MATERIAL FOR THIS EXERCISE:
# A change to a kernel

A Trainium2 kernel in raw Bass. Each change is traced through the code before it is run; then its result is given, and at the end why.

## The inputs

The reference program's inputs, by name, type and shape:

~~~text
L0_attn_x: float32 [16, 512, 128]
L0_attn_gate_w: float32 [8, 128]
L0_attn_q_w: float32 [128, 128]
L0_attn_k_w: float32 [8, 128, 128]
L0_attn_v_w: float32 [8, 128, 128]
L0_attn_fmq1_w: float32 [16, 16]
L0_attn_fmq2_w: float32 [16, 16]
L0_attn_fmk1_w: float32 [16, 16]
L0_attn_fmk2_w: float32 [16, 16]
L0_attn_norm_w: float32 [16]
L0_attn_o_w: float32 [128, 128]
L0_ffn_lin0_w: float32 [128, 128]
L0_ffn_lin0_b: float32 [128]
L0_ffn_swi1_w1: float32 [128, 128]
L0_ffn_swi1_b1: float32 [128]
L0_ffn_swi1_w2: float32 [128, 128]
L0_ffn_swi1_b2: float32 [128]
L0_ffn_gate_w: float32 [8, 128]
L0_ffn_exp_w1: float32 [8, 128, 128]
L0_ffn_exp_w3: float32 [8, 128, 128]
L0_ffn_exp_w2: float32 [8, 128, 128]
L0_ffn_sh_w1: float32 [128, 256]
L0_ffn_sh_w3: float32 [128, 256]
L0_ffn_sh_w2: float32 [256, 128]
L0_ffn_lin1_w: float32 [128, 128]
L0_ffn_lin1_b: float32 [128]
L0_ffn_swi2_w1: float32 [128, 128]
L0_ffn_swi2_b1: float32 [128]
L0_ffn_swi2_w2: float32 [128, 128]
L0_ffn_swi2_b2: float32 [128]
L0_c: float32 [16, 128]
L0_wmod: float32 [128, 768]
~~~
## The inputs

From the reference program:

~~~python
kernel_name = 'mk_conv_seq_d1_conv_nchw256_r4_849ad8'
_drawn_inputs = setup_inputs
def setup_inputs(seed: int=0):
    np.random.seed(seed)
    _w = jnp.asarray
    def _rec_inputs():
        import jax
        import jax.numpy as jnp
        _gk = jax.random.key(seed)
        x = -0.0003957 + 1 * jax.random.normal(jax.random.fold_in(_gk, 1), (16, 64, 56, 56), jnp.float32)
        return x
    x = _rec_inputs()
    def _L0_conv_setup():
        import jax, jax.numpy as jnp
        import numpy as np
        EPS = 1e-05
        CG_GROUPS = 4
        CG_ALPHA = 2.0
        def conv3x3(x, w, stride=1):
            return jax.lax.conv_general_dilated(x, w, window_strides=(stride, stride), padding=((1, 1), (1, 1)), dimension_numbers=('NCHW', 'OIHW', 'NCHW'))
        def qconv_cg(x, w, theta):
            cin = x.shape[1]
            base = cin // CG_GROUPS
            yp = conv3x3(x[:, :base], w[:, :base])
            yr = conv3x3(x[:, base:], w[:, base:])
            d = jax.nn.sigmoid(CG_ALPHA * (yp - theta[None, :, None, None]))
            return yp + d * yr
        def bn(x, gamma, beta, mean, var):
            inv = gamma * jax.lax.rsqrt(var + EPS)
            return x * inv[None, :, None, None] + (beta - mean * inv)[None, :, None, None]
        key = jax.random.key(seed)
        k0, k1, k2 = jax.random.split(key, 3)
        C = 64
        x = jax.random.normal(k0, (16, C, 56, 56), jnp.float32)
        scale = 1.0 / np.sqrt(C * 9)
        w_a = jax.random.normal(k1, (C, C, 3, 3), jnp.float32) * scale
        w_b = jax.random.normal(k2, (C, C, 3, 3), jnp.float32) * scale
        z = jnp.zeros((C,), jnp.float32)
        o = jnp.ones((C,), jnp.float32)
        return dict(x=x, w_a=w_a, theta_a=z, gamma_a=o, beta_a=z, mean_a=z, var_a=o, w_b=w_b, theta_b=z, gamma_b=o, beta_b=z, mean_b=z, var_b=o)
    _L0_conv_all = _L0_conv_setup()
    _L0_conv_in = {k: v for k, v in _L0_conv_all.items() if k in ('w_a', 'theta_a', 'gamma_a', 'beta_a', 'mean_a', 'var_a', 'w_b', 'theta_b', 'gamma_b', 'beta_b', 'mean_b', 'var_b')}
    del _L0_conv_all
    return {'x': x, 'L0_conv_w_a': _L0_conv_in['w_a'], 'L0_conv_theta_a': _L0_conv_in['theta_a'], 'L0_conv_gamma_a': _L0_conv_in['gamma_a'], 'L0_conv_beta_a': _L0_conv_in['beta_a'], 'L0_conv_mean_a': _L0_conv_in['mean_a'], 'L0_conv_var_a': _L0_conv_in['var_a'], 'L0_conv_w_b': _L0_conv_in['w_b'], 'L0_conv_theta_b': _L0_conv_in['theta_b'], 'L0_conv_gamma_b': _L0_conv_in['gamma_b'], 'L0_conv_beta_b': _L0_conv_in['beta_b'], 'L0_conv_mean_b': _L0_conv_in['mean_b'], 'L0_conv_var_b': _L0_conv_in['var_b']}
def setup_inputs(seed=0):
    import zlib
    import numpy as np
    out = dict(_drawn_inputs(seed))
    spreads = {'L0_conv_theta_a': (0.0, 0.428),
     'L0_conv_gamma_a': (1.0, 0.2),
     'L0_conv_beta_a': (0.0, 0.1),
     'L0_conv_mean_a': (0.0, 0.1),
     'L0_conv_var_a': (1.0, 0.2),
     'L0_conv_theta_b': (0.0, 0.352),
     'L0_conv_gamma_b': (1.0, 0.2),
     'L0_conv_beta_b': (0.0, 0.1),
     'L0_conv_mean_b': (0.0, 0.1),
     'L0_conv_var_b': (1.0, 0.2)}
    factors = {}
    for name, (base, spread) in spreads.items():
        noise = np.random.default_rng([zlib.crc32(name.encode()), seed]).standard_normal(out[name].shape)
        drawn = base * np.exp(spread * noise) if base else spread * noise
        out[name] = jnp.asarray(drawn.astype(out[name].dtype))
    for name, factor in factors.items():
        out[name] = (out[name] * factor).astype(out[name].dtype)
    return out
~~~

WHAT IS BEING ASKED:
Exactly reproduce every line of the data above.

EXERCISE OUTPUT:
# A change to a kernel

A Trainium2 kernel in raw Bass. Each change is traced through the code before it is run; then its result is given, and at the end why.

## The inputs

The reference program's inputs, by name, type and shape:

~~~text
L0_attn_x: float32 [16, 512, 128]
L0_attn_gate_w: float32 [8, 128]
L0_attn_q_w: float32 [128, 128]
L0_attn_k_w: float32 [8, 128, 128]
L0_attn_v_w: float32 [8, 128, 128]
L0_attn_fmq1_w: float32 [16, 16]
L0_attn_fmq2_w: float32 [16, 16]
L0_attn_fmk1_w: float32 [16, 16]
L0_attn_fmk2_w: float32 [16, 16]
L0_attn_norm_w: float32 [16]
L0_attn_o_w: float32 [128, 128]
L0_ffn_lin0_w: float32 [128, 128]
L0_ffn_lin0_b: float32 [128]
L0_ffn_swi1_w1: float32 [128, 128]
L0_ffn_swi1_b1: float32 [128]
L0_ffn_swi1_w2: float32 [128, 128]
L0_ffn_swi1_b2: float32 [128]
L0_ffn_gate_w: float32 [8, 128]
L0_ffn_exp_w1: float32 [8, 128, 128]
L0_ffn_exp_w3: float32 [8, 128, 128]
L0_ffn_exp_w2: float32 [8, 128, 128]
L0_ffn_sh_w1: float32 [128, 256]
L0_ffn_sh_w3: float32 [128, 256]
L0_ffn_sh_w2: float32 [256, 128]
L0_ffn_lin1_w: float32 [128, 128]
L0_ffn_lin1_b: float32 [128]
L0_ffn_swi2_w1: float32 [128, 128]
L0_ffn_swi2_b1: float32 [128]
L0_ffn_swi2_w2: float32 [128, 128]
L0_ffn_swi2_b2: float32 [128]
L0_c: float32 [16, 128]
L0_wmod: float32 [128, 768]
~~~
## The inputs

From the reference program:

~~~python
kernel_name = 'mk_conv_seq_d1_conv_nchw256_r4_849ad8'
_drawn_inputs = setup_inputs
def setup_inputs(seed: int=0):
    np.random.seed(seed)
    _w = jnp.asarray
    def _rec_inputs():
        import jax
        import jax.numpy as jnp
        _gk = jax.random.key(seed)
        x = -0.0003957 + 1 * jax.random.normal(jax.random.fold_in(_gk, 1), (16, 64, 56, 56), jnp.float32)
        return x
    x = _rec_inputs()
    def _L0_conv_setup():
        import jax, jax.numpy as jnp
        import numpy as np
        EPS = 1e-05
        CG_GROUPS = 4
        CG_ALPHA = 2.0
        def conv3x3(x, w, stride=1):
            return jax.lax.conv_general_dilated(x, w, window_strides=(stride, stride), padding=((1, 1), (1, 1)), dimension_numbers=('NCHW', 'OIHW', 'NCHW'))
        def qconv_cg(x, w, theta):
            cin = x.shape[1]
            base = cin // CG_GROUPS
            yp = conv3x3(x[:, :base], w[:, :base])
            yr = conv3x3(x[:, base:], w[:, base:])
            d = jax.nn.sigmoid(CG_ALPHA * (yp - theta[None, :, None, None]))
            return yp + d * yr
        def bn(x, gamma, beta, mean, var):
            inv = gamma * jax.lax.rsqrt(var + EPS)
            return x * inv[None, :, None, None] + (beta - mean * inv)[None, :, None, None]
        key = jax.random.key(seed)
        k0, k1, k2 = jax.random.split(key, 3)
        C = 64
        x = jax.random.normal(k0, (16, C, 56, 56), jnp.float32)
        scale = 1.0 / np.sqrt(C * 9)
        w_a = jax.random.normal(k1, (C, C, 3, 3), jnp.float32) * scale
        w_b = jax.random.normal(k2, (C, C, 3, 3), jnp.float32) * scale
        z = jnp.zeros((C,), jnp.float32)
        o = jnp.ones((C,), jnp.float32)
        return dict(x=x, w_a=w_a, theta_a=z, gamma_a=o, beta_a=z, mean_a=z, var_a=o, w_b=w_b, theta_b=z, gamma_b=o, beta_b=z, mean_b=z, var_b=o)
    _L0_conv_all = _L0_conv_setup()
    _L0_conv_in = {k: v for k, v in _L0_conv_all.items() if k in ('w_a', 'theta_a', 'gamma_a', 'beta_a', 'mean_a', 'var_a', 'w_b', 'theta_b', 'gamma_b', 'beta_b', 'mean_b', 'var_b')}
    del _L0_conv_all
    return {'x': x, 'L0_conv_w_a': _L0_conv_in['w_a'], 'L0_conv_theta_a': _L0_conv_in['theta_a'], 'L0_conv_gamma_a': _L0_conv_in['gamma_a'], 'L0_conv_beta_a': _L0_conv_in['beta_a'], 'L0_conv_mean_a': _L0_conv_in['mean_a'], 'L0_conv_var_a': _L0_conv_in['var_a'], 'L0_conv_w_b': _L0_conv_in['w_b'], 'L0_conv_theta_b': _L0_conv_in['theta_b'], 'L0_conv_gamma_b': _L0_conv_in['gamma_b'], 'L0_conv_beta_b': _L0_conv_in['beta_b'], 'L0_conv_mean_b': _L0_conv_in['mean_b'], 'L0_conv_var_b': _L0_conv_in['var_b']}
def setup_inputs(seed=0):
    import zlib
    import numpy as np
    out = dict(_drawn_inputs(seed))
    spreads = {'L0_conv_theta_a': (0.0, 0.428),
     'L0_conv_gamma_a': (1.0, 0.2),
     'L0_conv_beta_a': (0.0, 0.1),
     'L0_conv_mean_a': (0.0, 0.1),
     'L0_conv_var_a': (1.0, 0.2),
     'L0_conv_theta_b': (0.0, 0.352),
     'L0_conv_gamma_b': (1.0, 0.2),
     'L0_conv_beta_b': (0.0, 0.1),
     'L0_conv_mean_b': (0.0, 0.1),
     'L0_conv_var_b': (1.0, 0.2)}
    factors = {}
    for name, (base, spread) in spreads.items():
        noise = np.random.default_rng([zlib.crc32(name.encode()), seed]).standard_normal(out[name].shape)
        drawn = base * np.exp(spread * noise) if base else spread * noise
        out[name] = jnp.asarray(drawn.astype(out[name].dtype))
    for name, factor in factors.items():
        out[name] = (out[name] * factor).astype(out[name].dtype)
    return out
~~~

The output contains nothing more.